- Born: Berek or Bronek Jakubowicz 18 November 1919 Poland
- Died: 30 January 2004 (aged 84)
- Medical career
- Profession: Dentist
- Notable works: The Dentist of Auschwitz: A Memoir

= Benjamin Jacobs (dentist) =

Holocaust survivor, memoirist, and dentist (1919-2004)

Benjamin Jacobs, born Bronek Jakubowicz or Berek Jakubowicz, was a dentist who in 1941, was deported from his Polish village and remained a Nazi prisoner until the final days of the Second World War. He survived Auschwitz and the death march to the Baltic, with the help of his dental tools.
In 1945, he then survived the Royal Air Force attack on the ocean liners turned into prison camps in the Bay of Lubeck. After the war, he settled in Boston, USA, worked as a dentist and toured to give interviews about his wartime experiences. In 1995, he published his memoirs, The Dentist of Auschwitz: A Memoir, recounting his experiences and revulsion at having to strip gold from prisoners at Auschwitz in exchange for extra provisions for his family.

In 2004, with co-author Eugene Pool, he recounted the Bay of Lubeck incident in a book entitled The 100-Year Secret: Britain's Hidden WWII Massacre.

==Life==
Bronek Jaciebowicz also spelled Berek Jakubowicz, and later known as Benjamin Jacobs, was born in 1919. In June 1941, he was a first year dental student and one of 160 men aged between 16 and 60 that were taken from the small town of Dobra in western Poland by the occupying Nazis and sent on a journey through a series of labour and concentration camps.

On the advice of his mother, he carried his dental tools and despite being limited as to which procedures he could perform, he became known as "the dentist" and was sought after for his treatments. He performed simple dental procedures including draining a fistula and cleaning gums with iodine. His bright red box, containing his dental tools, became "his passport to survival".

At Buchenwald and Mittelbau-Dora concentration camps, he was involved in building V-1 flying bombs and V-2 rockets.

Once at Auschwitz with his father and brother (Josek), he was appointed to the dental station to treat SS men and was also given the job of extracting gold from the corpses of people murdered by the Nazis. It was hard to do and he recounted "I heard the voices of broken hearts and crushed souls". He also witnessed the selection processes and labouring in the mines. Despite saving extra rations for his family, his father died. At Auschwitz, he also crossed paths with Adolf Eichmann. Jacobs has been recalled in the memoirs of Sam Pivnik, another Holocaust survivor who described his experiences at Fürstengrube subcamp.

He survived the Royal Air Force attack on the ocean liners turned into prison camps, the SS Cap Arcona, SS Thielbek and the SS Deutschland in the Bay of Lubeck in 1945.

After the Second World War was over, Jacobs toured the United States and other places to share his experiences and speak of the people he had tried to help, but did not write his memoirs until he was in his eighties. At the time, he was suffering from cancer of the throat.

==The Dentist of Auschwitz: A Memoir==
Jacobs wrote his memoirs which were published by the University Press of Kentucky in 1995. The Dentist of Auschwitz: A Memoir recounts his experiences and revulsion at having to strip gold from prisoners at Auschwitz in exchange for extra provisions for his family.

The book has been acknowledged as a unique witness account of the "perverted way of life" at Auschwitz and has been used as a case study to examine the traumas and ethical dilemmas faced by Jews who held "privileged" positions in the ghettos and concentration camps.

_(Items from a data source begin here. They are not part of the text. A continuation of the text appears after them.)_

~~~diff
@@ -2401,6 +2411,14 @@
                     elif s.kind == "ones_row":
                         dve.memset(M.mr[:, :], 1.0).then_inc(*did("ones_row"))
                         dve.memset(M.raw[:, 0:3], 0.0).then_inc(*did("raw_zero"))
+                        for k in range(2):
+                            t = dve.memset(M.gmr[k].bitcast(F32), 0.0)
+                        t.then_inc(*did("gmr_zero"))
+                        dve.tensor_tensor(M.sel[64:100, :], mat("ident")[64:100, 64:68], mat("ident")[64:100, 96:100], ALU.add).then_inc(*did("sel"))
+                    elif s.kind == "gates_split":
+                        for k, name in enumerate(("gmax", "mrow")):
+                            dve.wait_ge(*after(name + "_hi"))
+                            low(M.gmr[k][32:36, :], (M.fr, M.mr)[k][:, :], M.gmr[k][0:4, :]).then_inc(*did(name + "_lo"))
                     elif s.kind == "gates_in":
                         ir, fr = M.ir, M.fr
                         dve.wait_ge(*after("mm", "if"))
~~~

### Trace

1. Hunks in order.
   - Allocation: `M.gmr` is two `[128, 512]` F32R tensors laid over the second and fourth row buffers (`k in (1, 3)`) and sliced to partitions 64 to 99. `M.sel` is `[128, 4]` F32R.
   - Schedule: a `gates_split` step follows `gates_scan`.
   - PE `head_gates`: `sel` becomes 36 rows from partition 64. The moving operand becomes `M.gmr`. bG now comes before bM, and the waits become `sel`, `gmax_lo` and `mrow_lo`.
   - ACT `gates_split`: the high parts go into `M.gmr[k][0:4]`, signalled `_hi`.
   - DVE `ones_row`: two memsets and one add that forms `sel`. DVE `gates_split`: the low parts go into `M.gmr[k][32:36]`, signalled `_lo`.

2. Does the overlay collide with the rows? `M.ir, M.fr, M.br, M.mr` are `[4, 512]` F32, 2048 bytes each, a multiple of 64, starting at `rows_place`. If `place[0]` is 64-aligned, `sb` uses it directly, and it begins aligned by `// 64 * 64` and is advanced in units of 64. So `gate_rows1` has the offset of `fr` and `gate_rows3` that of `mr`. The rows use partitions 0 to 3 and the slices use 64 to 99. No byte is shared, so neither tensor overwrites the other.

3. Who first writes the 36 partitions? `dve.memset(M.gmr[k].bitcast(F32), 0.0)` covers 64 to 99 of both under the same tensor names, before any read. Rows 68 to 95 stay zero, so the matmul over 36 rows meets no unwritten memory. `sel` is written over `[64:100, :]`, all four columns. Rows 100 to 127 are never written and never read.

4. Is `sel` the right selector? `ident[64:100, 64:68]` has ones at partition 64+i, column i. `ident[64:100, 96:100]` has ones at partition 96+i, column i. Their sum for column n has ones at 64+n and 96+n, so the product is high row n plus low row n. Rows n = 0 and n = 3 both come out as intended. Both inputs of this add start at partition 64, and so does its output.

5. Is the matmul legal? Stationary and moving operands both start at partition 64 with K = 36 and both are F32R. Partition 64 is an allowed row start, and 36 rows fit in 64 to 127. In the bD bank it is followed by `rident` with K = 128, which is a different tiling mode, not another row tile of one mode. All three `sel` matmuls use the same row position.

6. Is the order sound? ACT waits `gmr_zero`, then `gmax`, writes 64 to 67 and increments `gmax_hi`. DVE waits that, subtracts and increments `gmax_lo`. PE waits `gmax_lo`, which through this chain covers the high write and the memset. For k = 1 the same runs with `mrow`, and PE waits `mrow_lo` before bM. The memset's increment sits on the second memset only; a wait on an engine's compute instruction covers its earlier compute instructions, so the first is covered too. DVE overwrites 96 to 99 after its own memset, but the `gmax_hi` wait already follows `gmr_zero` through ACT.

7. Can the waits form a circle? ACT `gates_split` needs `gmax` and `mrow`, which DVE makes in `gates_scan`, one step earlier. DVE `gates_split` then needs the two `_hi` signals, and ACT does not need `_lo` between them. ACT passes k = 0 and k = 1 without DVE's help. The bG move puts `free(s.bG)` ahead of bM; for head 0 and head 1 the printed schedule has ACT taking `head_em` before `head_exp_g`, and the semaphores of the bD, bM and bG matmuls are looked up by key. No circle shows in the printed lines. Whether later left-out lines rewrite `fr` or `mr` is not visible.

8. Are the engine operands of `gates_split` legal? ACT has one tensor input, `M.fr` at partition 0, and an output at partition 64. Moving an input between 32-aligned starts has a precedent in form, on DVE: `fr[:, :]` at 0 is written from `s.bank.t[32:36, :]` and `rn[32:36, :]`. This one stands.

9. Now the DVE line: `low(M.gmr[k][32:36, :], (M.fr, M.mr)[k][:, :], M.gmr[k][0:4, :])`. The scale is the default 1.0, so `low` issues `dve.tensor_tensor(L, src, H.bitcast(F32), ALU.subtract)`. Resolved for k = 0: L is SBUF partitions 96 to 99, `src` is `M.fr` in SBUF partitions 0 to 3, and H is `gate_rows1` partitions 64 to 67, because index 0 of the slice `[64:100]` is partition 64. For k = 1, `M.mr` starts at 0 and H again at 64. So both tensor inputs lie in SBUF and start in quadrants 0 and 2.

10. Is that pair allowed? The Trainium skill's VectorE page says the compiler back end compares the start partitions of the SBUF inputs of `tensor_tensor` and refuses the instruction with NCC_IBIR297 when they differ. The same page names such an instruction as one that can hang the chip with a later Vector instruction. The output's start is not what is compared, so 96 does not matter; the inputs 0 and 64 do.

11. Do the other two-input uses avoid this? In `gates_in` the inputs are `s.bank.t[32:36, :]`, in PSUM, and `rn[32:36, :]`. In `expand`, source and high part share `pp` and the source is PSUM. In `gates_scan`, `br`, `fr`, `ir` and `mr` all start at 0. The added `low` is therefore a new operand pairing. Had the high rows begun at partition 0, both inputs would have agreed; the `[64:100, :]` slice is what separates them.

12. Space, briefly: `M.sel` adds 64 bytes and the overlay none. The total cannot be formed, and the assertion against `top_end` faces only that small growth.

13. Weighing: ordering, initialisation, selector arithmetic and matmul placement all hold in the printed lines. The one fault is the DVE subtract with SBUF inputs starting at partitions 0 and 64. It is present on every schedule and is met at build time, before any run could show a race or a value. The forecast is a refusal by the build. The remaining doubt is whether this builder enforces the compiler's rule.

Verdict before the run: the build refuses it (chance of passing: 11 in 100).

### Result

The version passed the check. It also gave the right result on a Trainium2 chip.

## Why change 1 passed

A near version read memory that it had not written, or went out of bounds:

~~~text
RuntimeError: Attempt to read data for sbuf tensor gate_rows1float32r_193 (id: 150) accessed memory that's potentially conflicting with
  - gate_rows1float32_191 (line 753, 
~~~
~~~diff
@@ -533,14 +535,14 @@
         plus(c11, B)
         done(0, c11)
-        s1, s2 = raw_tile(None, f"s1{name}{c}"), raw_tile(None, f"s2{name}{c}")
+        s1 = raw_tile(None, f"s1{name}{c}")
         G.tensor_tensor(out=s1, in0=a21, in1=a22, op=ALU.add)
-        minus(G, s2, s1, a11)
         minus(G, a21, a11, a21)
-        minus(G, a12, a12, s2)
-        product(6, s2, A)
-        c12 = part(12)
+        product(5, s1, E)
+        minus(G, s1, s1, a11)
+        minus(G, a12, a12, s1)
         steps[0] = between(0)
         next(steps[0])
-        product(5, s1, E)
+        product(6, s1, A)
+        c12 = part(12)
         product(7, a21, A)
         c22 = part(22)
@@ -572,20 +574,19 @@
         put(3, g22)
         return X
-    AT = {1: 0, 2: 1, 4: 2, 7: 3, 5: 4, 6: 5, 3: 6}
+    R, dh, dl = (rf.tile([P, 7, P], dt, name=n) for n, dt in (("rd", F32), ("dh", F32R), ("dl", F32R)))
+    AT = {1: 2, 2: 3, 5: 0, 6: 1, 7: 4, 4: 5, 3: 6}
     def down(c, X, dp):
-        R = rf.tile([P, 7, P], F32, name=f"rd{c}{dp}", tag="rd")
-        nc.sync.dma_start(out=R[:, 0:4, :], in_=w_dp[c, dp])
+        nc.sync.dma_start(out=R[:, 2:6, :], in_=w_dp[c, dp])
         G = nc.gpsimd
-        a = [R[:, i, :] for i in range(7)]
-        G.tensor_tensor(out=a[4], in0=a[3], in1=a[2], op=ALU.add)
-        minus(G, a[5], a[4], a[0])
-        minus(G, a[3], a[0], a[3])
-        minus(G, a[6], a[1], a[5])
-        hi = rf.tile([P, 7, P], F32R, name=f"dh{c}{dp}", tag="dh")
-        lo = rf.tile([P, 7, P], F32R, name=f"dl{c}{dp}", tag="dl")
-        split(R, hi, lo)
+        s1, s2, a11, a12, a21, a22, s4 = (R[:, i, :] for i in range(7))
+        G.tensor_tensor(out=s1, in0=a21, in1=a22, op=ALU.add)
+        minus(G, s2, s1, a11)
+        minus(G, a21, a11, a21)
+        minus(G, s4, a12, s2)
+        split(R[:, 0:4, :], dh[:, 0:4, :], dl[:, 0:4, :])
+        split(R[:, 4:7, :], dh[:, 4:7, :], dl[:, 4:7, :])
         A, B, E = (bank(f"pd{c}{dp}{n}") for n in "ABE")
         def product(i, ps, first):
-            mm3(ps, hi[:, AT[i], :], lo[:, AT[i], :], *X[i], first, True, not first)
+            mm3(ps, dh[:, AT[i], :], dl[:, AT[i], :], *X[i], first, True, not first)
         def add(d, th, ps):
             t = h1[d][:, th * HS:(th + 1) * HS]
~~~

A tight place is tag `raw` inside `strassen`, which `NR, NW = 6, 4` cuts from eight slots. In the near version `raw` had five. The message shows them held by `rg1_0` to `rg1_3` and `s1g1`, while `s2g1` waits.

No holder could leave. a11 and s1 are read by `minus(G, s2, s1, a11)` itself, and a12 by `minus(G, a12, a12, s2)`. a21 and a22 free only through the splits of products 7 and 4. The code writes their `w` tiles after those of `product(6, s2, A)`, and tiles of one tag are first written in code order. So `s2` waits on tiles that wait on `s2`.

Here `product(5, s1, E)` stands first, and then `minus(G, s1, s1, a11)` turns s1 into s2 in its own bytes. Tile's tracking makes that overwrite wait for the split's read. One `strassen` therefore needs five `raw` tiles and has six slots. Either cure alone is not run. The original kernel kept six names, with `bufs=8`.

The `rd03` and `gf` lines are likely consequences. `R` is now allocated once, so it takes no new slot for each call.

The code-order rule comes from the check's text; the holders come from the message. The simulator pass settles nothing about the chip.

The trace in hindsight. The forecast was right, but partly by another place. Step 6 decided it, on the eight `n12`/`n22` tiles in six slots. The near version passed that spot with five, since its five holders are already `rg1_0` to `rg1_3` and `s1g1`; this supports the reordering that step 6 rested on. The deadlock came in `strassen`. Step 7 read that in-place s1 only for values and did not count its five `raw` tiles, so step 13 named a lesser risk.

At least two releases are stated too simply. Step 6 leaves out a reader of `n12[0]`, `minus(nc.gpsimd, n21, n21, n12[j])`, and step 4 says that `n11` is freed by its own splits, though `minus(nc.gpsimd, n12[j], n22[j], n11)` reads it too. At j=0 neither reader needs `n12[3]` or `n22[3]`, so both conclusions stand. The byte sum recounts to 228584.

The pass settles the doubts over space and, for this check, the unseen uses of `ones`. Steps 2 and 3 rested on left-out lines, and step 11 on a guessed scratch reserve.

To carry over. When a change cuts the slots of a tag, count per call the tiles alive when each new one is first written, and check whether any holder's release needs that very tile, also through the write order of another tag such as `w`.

He writes in the book that "Jews were verbally abused and often beaten in broad daylight". It has been described as a "hard read", but a valuable first-hand testimony of dentistry in Auschwitz. Defined as having "Wieselian darkness", it has been compared to Night, a novella by Elie Wiesel.

==The 100-Year Secret: Britain's Hidden WWII massacre==
Jacobs and Eugene Pool authored The 100-Year Secret : Britain's Hidden WWII Massacre, published by The Lyons Press in 2004, in which Jacobs gives a first hand account of the Cap Arcona disaster, one of a few known memoirs of the incident.

He was rescued by a motorized fishing boat.

==Death==
Jacobs died on 30 January 2004.

==Publications==
- The Dentist of Auschwitz: A Memoir. University Press of Kentucky, 1995. ISBN 0813118735
- The 100-year secret : Britain's hidden WWII massacre, The Lyons Press (2004), ISBN 9781592285327.